米中間選挙の連邦上院選で接戦続く、大勢判明が遅くなる可能性も

(米国)

米州課

2022年11月09日

118日に米国中間選挙の投開票が行われた。定員100(任期6年)の上院では、35議席が改選され、CNNの報道によると、日本時間9日午後3時(米東部時間9日午前1時)時点で、民主党が10議席、共和党が17議席を確実にし、8議席は未定となっている。未定はジョージア州、ネバダ州、アリゾナ州、ペンシルベニア州、ウィスコンシン州、ユタ州、アラスカ州、ハワイ州。ウェブサイトの270トゥ・ウィンに掲載されている有力な選挙予測のコンセンサス予想(117日時点)によると、民主党が48議席、共和党が50議席を獲得し、接戦は2議席(ジョージア州、ネバダ州)とみられていた。

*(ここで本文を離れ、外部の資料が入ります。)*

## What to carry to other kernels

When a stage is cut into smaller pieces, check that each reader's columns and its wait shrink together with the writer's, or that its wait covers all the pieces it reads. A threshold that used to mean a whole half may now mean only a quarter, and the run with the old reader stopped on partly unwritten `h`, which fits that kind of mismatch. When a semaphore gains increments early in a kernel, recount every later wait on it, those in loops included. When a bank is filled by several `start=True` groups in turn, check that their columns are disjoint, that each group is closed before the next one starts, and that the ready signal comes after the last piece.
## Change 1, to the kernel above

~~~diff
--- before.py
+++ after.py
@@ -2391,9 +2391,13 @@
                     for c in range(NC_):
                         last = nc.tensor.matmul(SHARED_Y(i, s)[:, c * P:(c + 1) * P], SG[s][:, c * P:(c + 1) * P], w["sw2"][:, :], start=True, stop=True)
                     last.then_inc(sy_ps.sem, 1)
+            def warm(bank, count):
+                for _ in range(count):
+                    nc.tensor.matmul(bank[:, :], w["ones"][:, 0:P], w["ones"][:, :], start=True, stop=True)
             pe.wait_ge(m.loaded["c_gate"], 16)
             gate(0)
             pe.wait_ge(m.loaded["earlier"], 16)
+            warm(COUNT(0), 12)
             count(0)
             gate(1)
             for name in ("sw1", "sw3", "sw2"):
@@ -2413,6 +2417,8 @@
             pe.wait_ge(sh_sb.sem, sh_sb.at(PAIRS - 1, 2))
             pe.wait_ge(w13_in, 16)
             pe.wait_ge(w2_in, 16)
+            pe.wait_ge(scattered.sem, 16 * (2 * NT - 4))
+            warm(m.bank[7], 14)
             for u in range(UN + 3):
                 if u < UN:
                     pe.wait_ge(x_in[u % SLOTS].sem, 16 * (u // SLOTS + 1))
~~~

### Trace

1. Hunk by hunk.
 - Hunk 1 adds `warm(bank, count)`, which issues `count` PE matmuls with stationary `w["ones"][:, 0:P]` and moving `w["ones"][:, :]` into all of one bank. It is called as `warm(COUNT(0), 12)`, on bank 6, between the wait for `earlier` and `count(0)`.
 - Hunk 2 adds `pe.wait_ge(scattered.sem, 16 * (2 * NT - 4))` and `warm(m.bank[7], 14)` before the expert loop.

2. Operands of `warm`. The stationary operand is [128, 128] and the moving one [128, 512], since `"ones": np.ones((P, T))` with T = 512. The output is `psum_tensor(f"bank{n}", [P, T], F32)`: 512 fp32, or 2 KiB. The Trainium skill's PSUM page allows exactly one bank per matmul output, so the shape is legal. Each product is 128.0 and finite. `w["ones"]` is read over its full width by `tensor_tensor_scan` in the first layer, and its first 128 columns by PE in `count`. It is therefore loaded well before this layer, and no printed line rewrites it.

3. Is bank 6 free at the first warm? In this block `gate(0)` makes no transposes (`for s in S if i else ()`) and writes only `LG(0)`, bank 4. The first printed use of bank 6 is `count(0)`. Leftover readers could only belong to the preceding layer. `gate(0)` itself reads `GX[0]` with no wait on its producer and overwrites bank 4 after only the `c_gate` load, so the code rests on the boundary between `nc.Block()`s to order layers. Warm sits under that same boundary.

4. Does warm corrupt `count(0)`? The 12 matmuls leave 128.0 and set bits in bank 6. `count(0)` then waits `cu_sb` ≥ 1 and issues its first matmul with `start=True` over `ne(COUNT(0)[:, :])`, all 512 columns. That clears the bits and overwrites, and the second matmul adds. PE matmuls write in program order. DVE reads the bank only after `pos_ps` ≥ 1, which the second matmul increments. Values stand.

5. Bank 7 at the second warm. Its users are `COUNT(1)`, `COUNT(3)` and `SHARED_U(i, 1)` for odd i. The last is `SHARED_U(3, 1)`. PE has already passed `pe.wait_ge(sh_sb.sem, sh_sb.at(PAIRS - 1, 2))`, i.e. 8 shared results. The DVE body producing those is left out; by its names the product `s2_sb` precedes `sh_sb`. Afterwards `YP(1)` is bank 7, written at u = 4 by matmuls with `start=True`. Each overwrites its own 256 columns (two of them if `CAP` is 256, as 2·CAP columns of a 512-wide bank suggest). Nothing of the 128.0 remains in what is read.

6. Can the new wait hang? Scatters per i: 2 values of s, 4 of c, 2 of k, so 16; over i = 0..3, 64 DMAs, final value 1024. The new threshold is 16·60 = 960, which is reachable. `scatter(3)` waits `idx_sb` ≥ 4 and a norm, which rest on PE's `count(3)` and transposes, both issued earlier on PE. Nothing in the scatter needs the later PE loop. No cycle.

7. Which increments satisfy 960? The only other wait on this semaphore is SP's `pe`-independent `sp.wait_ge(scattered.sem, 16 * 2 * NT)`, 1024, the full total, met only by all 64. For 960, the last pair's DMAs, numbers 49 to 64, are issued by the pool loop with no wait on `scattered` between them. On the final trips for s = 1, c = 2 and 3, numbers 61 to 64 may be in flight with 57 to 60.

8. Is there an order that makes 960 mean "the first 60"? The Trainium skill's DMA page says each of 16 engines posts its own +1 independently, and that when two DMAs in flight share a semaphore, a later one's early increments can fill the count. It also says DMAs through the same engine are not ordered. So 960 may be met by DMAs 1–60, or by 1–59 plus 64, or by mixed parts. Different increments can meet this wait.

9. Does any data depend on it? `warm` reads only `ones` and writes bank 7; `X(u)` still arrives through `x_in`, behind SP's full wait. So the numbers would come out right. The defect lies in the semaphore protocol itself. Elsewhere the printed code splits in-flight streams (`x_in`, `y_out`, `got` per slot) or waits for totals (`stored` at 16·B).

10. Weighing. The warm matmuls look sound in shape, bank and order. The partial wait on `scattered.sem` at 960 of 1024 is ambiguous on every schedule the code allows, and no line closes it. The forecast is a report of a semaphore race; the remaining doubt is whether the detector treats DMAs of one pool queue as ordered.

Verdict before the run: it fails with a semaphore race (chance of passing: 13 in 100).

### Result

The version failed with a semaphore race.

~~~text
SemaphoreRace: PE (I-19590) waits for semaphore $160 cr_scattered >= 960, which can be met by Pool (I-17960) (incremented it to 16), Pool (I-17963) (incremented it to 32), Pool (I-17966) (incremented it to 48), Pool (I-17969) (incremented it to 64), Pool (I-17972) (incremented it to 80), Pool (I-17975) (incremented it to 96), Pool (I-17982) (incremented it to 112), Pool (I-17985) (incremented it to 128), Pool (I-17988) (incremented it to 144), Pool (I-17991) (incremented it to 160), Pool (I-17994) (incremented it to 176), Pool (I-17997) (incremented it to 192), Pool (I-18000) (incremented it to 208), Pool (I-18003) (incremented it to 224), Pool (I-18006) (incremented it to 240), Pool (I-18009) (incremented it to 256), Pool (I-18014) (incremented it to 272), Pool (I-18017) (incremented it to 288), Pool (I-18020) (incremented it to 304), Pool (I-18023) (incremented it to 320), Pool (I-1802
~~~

改選前の保有議席数は、両党ともに50議席(民主党寄りの無党派2議席は民主党に含める)で、改選数は民主党14議席に対し、共和党21議席となっている。どちらの政党が上院の多数派となるか、依然不透明な状況だ。

接戦が予想されたジョージア州では、開票率95%時点で、民主党現職のラファエル・ワーノック氏(49.2%)が共和党の新人ハーシェル・ウォーカー氏(48.7%)を0.5ポイントだけ上回っている。票数にすると、約18,000票の差だ。ドナルド・トランプ前大統領がウォーカー氏を全面的に支持する一方、同氏の中絶問題が議論を呼んでいた。同州では、特定の候補者が過半数を得票できなければ、決選投票に持ち込まれる。

同じく接戦が見込まれていたネバダ州では、開票率44%時点で、民主党の現職キャサリン・コルテス・マスト氏(54.3%)が共和党新人のアダム・ラクサール氏(42.9%)を11.4ポイント上回っている。しかし、開票作業が進んでおらず、勝敗の見通しは立っていない。ラクサール氏は、祖父がロナルド・レーガン元大統領の最側近で、父が上院議員を36年間務めた人物という高い知名度を強みに選挙運動を進めた。同州の経済都市ラスベガスが新型コロナ禍で大きな打撃を受け、経済対策が本選挙の主要課題に挙がっていた。

僅差で共和党候補の優勢が伝えられていたペンシルベニア州では、新人候補同士の争いとなり、同州副知事のジョン・フェッターマン氏(民主党、49.4%)が、米国初のイスラム教上院議員候補となった医師のメフメト・オズ氏(共和党、48.1%)を上回っている。開票率は89%。フェッターマン氏は20225月に脳卒中を患い、オズ氏が選挙期間中に同氏の健康不安を追及していた。

そのほか、注目州に挙がっていたアリゾナ州では、開票率54%時点で、2020年の特別選挙に当選した民主党現職のマーク・ケリー氏(57.2%)が共和党のブレイク・マスターズ氏(40.5%)を16.7ポイント上回っている。ウィスコンシン州では、3期目を目指す共和党現職のロン・ジョンソン氏(50.6%)と同州副知事の民主党のマンデラ・バーンズ氏(49.2%)の差がわずか1.4ポイントとなっている(開票率88%)。

複数の州で接戦が続いており、大勢が判明するまで時間がかかりそうだ。